Data Curious 07.08.2017: A roundup of data stories, datasets and visualizations from last week

Welcome to my weekly roundup of data-driven things I noticed on the web last week. This is week 16 (last week’s post is here).

Every week I clip, save and bookmark tons of cool things I find on the web that relate to telling stories with data. So here’s what caught my eye the week of July 31. In typical newsletter fashion, I’ll include a bunch of links for you to click on, save for later and then never return to again (it’s ok, we all do it). To catch next weeks post, follow me here on Medium for an update. I’m also on Twitter.


Good Reads, Analysis and Tutorials

Last week, as I scanned the web for interesting and innovative data-driven things, I felt reassured that I’m in the right field. I found tons of great content, visualizations, stories and academic insights to share with you all — so let’s dive in.

First insights from the Global Data Journalism Survey were published last week. Some key takeaways I walked away with: data journalists educated in journalism are slowly shifting closer to the fields of data analysis and data science, but without the formal training. Perhaps the order should be reversed? Data science → Journalist.

Grouped bar chart showing level of formal training in survey respondents by topic. Full post here.

The AP’s data editor, Troy Thibodeaux, talked to the Global Investigative Journalism Network on why data skills are essential for every reporter.

After news broke of Justin Gatlin beating out Usain Bolt in his last 100m race, John Burn-Murdoch tweeted out a chart he made back in 2015 that reveals Gatlin as an interesting outlier compared to his competitors.

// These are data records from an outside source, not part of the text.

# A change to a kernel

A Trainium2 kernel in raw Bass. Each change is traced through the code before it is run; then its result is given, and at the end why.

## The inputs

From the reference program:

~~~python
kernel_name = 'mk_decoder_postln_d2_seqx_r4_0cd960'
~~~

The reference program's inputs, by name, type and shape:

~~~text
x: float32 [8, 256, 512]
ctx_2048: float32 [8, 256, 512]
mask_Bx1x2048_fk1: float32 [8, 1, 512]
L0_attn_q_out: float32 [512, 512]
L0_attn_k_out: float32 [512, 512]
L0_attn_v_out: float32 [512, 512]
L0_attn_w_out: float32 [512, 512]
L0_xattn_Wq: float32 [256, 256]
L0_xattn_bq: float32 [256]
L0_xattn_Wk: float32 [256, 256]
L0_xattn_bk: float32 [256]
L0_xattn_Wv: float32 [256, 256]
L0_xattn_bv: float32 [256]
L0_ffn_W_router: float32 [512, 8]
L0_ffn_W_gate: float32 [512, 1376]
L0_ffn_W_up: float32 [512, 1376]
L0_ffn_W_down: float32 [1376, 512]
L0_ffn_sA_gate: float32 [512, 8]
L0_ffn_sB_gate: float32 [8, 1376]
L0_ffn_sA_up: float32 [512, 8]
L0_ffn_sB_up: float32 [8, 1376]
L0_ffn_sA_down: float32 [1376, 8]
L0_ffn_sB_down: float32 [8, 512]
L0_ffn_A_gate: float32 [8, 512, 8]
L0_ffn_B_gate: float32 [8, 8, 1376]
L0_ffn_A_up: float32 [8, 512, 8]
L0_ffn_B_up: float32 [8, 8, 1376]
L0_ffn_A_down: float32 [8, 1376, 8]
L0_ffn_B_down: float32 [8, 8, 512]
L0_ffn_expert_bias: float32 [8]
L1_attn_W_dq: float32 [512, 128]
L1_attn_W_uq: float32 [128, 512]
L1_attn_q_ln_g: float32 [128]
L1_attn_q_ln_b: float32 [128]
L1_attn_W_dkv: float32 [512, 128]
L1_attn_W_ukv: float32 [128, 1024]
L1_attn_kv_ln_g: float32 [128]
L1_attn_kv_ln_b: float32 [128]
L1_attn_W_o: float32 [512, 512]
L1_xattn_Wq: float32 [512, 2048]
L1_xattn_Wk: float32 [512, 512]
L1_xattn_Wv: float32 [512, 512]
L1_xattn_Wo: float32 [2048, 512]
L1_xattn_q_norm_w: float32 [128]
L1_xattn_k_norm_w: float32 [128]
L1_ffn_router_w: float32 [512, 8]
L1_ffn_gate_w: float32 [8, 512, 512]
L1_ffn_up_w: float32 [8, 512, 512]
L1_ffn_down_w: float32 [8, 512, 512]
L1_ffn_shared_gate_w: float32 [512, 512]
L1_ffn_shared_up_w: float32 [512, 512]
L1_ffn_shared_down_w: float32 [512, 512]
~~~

You can read his full analysis on the fastest men in the world here.

Apparently, “shrinkflation” is an actual term coined by a government agency. The International Business Times revealed through this data investigation that many food products are slowly shrinking in size, but not getting any cheaper.

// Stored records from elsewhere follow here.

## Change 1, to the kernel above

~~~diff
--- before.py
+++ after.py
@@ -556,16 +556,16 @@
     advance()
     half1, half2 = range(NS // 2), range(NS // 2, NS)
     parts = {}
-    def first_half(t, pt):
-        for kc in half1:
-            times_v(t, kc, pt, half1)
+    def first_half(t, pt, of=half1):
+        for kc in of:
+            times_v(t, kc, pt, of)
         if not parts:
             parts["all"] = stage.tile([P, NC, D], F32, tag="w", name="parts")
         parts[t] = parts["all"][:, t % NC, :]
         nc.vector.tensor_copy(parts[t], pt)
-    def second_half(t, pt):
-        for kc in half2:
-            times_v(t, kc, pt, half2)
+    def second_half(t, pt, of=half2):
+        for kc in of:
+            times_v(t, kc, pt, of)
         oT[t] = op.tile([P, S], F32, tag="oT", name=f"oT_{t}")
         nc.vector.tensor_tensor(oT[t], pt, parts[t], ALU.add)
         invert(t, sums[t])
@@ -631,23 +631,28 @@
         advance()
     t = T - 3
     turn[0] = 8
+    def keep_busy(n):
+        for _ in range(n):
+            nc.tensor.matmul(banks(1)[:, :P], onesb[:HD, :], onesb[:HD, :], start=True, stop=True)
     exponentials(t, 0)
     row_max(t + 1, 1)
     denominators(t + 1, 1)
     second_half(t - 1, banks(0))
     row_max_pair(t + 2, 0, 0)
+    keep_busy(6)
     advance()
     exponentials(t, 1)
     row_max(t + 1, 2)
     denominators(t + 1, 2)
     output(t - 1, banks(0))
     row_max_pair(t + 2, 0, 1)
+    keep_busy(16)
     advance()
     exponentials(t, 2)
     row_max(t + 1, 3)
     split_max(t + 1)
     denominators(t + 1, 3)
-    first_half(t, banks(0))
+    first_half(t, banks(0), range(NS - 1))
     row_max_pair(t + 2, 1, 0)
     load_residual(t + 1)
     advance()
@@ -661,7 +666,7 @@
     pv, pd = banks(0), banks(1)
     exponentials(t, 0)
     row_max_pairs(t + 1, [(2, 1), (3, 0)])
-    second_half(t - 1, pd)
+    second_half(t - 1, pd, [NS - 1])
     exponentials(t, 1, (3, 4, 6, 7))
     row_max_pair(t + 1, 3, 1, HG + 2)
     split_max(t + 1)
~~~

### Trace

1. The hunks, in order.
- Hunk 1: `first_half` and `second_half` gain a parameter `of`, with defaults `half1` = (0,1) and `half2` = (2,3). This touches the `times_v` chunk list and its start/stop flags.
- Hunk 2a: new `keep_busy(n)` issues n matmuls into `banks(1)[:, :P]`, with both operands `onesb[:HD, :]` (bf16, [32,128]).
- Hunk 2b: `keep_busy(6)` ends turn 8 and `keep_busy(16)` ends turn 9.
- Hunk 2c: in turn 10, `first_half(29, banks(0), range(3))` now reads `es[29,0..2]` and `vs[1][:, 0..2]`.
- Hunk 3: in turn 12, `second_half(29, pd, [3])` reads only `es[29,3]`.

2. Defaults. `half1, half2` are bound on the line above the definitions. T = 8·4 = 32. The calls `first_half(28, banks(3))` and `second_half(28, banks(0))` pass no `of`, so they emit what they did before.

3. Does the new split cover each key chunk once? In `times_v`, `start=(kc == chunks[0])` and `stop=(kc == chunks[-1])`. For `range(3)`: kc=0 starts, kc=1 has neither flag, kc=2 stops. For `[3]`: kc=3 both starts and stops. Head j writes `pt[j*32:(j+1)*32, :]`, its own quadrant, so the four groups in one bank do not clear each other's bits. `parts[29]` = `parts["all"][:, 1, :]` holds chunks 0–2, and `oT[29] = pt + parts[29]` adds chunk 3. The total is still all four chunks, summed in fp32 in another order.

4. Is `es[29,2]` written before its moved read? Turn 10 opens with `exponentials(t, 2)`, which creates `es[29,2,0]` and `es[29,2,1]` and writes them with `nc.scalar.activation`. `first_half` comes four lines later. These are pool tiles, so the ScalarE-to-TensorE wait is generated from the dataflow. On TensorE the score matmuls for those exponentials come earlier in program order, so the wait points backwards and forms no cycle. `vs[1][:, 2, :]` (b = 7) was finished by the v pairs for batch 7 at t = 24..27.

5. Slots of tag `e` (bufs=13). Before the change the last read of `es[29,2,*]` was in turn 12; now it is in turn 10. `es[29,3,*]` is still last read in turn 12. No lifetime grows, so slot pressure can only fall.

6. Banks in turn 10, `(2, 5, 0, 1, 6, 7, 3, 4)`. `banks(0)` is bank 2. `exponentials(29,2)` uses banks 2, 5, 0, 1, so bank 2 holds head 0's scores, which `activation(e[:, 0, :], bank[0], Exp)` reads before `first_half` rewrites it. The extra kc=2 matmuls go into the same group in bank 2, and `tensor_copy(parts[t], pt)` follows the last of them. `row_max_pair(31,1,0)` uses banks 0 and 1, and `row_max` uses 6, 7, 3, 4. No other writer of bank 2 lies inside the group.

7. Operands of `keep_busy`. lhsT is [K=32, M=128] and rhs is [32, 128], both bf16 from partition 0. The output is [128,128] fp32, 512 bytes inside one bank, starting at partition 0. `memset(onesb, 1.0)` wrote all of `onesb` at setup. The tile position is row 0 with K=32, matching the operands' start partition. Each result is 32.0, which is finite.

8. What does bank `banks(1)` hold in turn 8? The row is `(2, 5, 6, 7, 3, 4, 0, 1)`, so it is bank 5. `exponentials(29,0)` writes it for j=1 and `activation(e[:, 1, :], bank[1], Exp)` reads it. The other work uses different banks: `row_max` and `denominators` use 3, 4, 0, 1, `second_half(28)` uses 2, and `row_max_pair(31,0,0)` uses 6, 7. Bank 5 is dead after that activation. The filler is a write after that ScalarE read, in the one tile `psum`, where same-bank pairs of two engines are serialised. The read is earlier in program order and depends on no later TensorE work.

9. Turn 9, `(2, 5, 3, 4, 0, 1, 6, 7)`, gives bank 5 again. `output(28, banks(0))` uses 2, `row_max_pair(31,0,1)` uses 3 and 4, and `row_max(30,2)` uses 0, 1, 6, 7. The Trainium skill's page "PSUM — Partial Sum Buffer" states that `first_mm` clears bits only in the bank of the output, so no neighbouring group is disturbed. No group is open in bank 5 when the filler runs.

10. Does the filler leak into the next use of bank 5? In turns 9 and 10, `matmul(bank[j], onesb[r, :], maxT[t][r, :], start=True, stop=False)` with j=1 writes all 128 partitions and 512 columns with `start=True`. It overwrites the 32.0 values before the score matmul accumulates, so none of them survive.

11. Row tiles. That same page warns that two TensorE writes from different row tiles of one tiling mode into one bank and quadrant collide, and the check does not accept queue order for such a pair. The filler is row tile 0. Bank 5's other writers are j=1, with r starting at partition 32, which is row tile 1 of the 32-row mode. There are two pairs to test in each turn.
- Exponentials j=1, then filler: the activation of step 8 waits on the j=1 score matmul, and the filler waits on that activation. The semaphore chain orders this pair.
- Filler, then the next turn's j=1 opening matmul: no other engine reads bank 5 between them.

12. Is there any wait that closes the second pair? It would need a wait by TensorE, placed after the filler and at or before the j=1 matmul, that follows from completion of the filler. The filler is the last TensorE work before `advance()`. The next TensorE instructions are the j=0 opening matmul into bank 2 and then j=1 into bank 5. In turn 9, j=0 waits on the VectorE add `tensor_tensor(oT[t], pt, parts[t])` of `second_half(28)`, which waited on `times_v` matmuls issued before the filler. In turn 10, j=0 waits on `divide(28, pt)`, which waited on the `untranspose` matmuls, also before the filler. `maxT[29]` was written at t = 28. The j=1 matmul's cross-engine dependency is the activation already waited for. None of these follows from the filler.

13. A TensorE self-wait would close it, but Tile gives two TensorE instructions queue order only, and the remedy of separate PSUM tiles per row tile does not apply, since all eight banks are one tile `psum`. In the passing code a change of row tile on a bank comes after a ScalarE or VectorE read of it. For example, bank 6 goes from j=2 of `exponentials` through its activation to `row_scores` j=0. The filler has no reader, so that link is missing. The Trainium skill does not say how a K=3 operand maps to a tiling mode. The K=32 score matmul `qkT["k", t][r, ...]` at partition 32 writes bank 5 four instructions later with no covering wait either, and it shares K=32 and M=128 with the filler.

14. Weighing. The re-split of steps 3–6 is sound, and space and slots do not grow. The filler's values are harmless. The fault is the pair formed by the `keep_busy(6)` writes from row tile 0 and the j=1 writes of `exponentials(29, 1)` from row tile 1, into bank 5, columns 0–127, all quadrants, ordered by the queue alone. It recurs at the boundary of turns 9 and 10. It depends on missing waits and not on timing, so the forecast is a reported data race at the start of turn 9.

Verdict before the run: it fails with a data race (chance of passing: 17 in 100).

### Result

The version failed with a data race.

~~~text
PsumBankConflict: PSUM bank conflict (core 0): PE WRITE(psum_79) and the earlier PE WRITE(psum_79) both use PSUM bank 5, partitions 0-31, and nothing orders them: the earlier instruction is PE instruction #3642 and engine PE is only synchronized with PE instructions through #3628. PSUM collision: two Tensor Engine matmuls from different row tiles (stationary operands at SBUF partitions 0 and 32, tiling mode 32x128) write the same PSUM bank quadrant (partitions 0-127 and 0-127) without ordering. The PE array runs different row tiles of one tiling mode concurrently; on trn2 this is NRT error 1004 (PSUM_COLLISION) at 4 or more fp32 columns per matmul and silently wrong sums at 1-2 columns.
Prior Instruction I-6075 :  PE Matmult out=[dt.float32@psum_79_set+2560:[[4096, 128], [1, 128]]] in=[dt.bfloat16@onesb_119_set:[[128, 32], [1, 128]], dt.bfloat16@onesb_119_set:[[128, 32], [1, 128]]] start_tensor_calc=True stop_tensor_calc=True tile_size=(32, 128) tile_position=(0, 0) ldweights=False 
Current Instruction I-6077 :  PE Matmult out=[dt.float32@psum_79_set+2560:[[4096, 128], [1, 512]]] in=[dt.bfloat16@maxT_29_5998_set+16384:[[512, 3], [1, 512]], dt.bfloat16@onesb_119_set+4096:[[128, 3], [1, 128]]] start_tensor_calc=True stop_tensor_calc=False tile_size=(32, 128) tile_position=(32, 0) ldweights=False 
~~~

Paul Bradshaw wrote a post on the 10 principles for data journalism in its second decade. The guidelines are inspired by the 2007 book The Elements of Journalism by Bill Kovach and Tom Rosenstiel. Here’s a preview of the 10 principles in a quick graphic.

Full post here

Bradshaw also has another recent write-up on the next wave of data journalism. The blog post takes a retrospective look at the early days of data journalism in the era of Computer Assisted Reporting (CAR). Moving forward, Bradshaw sees potential in the use of ‘robot journalism’, augmented journalism and computational thinking within the newsroom.

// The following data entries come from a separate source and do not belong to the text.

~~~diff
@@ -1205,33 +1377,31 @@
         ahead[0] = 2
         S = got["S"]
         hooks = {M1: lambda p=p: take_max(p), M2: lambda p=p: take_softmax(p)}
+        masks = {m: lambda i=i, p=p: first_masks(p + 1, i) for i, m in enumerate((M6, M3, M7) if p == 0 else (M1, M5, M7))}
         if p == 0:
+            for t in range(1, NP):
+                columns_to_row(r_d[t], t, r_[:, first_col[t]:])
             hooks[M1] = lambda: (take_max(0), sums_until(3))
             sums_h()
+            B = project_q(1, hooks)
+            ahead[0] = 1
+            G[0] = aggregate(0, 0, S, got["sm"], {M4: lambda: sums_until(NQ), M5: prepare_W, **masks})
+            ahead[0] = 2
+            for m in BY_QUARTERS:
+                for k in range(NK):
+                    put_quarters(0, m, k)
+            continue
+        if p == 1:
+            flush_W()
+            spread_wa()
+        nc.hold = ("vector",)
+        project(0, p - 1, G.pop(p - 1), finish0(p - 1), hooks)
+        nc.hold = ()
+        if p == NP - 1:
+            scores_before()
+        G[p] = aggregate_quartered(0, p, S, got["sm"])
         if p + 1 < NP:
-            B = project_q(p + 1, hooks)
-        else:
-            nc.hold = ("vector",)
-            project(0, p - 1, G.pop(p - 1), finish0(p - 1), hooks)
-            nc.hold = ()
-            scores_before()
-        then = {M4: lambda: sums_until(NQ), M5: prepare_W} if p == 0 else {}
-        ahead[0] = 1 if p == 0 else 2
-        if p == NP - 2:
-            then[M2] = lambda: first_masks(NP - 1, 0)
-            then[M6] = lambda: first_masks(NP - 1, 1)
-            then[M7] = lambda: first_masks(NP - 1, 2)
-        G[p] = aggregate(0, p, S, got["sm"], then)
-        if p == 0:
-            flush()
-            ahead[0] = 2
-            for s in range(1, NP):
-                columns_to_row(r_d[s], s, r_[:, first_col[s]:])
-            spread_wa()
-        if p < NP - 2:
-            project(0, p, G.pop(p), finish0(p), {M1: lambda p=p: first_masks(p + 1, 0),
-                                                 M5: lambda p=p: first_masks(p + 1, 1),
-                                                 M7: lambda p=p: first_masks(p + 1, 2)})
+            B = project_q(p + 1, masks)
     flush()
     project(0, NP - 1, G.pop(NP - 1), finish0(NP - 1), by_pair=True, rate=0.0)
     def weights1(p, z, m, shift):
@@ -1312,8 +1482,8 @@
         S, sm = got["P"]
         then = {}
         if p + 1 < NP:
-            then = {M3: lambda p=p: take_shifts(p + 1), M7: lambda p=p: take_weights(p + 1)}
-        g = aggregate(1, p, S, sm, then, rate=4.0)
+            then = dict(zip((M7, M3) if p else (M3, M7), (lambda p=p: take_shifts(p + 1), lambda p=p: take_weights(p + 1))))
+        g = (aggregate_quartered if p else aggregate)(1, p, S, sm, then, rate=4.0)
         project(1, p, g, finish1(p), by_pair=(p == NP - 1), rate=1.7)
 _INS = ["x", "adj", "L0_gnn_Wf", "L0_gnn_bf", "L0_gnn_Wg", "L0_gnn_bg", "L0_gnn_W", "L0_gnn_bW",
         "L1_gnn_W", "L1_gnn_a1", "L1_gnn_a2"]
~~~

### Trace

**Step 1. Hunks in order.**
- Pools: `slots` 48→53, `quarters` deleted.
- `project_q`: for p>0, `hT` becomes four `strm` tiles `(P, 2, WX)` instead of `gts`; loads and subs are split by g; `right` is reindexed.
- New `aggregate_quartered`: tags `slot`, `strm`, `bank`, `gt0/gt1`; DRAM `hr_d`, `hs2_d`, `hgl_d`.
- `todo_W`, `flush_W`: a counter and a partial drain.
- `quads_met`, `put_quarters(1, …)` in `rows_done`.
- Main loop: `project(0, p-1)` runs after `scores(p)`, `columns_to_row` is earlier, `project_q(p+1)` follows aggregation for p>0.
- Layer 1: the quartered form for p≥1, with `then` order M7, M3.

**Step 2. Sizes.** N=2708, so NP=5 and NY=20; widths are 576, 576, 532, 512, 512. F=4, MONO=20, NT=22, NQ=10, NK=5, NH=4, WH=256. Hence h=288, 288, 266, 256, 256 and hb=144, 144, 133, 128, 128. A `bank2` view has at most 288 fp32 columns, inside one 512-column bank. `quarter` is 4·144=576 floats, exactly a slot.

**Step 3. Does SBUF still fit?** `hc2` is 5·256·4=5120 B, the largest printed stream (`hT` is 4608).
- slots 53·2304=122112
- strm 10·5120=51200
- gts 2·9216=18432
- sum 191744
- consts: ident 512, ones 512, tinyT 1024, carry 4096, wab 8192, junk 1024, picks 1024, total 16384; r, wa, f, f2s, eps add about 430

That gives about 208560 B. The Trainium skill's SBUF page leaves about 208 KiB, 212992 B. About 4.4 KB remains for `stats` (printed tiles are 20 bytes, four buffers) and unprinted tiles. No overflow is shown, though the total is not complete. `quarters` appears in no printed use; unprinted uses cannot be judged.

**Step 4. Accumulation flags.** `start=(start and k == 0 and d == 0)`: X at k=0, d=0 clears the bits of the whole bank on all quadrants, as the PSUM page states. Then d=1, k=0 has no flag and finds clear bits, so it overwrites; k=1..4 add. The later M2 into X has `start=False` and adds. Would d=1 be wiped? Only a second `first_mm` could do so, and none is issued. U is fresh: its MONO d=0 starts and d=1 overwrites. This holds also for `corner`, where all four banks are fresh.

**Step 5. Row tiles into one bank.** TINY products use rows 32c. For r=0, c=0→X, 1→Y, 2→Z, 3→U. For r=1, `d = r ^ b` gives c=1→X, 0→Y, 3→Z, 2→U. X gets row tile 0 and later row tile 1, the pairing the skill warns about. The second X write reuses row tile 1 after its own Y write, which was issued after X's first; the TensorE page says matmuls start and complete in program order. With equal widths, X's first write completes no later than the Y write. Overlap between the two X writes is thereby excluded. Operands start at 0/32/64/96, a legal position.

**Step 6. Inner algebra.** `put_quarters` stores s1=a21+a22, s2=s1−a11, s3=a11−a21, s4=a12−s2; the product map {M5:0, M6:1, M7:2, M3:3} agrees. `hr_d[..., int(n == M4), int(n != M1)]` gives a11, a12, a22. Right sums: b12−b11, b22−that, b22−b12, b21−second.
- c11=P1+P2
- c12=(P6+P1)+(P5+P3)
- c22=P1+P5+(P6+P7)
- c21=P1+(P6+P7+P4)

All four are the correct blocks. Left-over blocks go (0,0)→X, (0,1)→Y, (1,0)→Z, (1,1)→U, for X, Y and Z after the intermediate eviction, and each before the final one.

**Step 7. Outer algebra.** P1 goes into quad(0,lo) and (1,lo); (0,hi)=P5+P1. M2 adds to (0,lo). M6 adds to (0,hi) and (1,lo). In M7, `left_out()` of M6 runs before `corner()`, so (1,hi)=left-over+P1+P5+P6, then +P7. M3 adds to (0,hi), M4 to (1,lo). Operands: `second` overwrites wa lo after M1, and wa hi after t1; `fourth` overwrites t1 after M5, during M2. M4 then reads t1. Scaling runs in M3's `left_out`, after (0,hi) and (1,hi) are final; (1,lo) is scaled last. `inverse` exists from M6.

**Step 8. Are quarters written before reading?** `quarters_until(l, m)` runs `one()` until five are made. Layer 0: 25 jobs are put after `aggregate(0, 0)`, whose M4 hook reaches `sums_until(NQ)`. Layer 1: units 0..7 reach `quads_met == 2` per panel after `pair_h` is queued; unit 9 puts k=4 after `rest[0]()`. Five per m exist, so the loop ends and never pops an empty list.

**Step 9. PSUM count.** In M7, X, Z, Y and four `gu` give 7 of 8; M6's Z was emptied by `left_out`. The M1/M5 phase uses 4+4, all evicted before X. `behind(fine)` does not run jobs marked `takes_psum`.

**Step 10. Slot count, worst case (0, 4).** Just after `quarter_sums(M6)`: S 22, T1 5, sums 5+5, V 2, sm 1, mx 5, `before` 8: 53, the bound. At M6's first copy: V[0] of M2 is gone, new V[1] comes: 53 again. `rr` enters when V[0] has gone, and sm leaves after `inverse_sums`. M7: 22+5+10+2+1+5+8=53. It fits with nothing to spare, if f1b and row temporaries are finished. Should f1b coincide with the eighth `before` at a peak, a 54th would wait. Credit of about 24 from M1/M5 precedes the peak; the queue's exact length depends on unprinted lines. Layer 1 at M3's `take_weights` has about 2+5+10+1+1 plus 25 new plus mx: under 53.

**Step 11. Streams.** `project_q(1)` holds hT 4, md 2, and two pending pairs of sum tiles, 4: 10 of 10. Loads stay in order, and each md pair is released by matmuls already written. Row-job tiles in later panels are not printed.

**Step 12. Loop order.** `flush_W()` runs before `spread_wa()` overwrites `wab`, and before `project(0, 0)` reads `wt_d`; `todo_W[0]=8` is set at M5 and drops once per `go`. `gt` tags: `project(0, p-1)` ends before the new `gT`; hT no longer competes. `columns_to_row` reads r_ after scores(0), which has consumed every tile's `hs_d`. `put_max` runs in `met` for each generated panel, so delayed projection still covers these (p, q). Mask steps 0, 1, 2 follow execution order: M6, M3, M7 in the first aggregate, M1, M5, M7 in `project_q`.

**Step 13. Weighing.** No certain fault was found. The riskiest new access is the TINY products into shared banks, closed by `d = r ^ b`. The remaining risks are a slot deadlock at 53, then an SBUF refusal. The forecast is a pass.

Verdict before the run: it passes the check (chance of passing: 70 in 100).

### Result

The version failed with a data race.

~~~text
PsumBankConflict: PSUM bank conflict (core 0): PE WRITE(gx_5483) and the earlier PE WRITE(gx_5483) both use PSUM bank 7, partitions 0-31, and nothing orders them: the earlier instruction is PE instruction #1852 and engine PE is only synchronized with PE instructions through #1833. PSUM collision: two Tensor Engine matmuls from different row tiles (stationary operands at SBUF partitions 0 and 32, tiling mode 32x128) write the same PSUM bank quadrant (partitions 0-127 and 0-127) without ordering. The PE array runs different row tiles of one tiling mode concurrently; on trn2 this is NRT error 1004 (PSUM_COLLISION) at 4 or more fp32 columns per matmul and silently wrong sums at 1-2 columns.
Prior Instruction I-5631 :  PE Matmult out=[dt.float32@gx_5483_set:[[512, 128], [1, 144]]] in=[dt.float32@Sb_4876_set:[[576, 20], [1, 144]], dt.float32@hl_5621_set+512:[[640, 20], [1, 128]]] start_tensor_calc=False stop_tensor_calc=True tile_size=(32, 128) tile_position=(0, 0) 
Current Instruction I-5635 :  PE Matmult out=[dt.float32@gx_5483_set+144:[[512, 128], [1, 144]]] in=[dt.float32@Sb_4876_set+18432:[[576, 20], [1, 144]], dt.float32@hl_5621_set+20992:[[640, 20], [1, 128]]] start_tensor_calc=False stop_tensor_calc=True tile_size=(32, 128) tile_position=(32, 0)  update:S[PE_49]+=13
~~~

I was both surprised and relieved to see this blog post from pudding.cool on how many people actually resize their browser windows while reading a story. For one of their visual essays, they embedded a script to measure how many people resize mid-story. TL;DR: only 2–3% of users resize windows. If this holds true across other media formats, this could have huge implications for designing web graphics. Instead of focusing so much on fluid responsiveness, perhaps we should be designing data visualizations for specific devices to appear onLoad().

I really liked this Medium post on how ‘data’ has become such an overloaded term. This can be true especially in the world of content marketing and creative agencies. Key takeaway: data is not a buzzword. No matter what it is being used for, we always need to consider things like origin, application, treatment and sensitivity.

The Pudding published a text analysis of every line from The Office series: ‘The Office’ Dialogue in Five Charts.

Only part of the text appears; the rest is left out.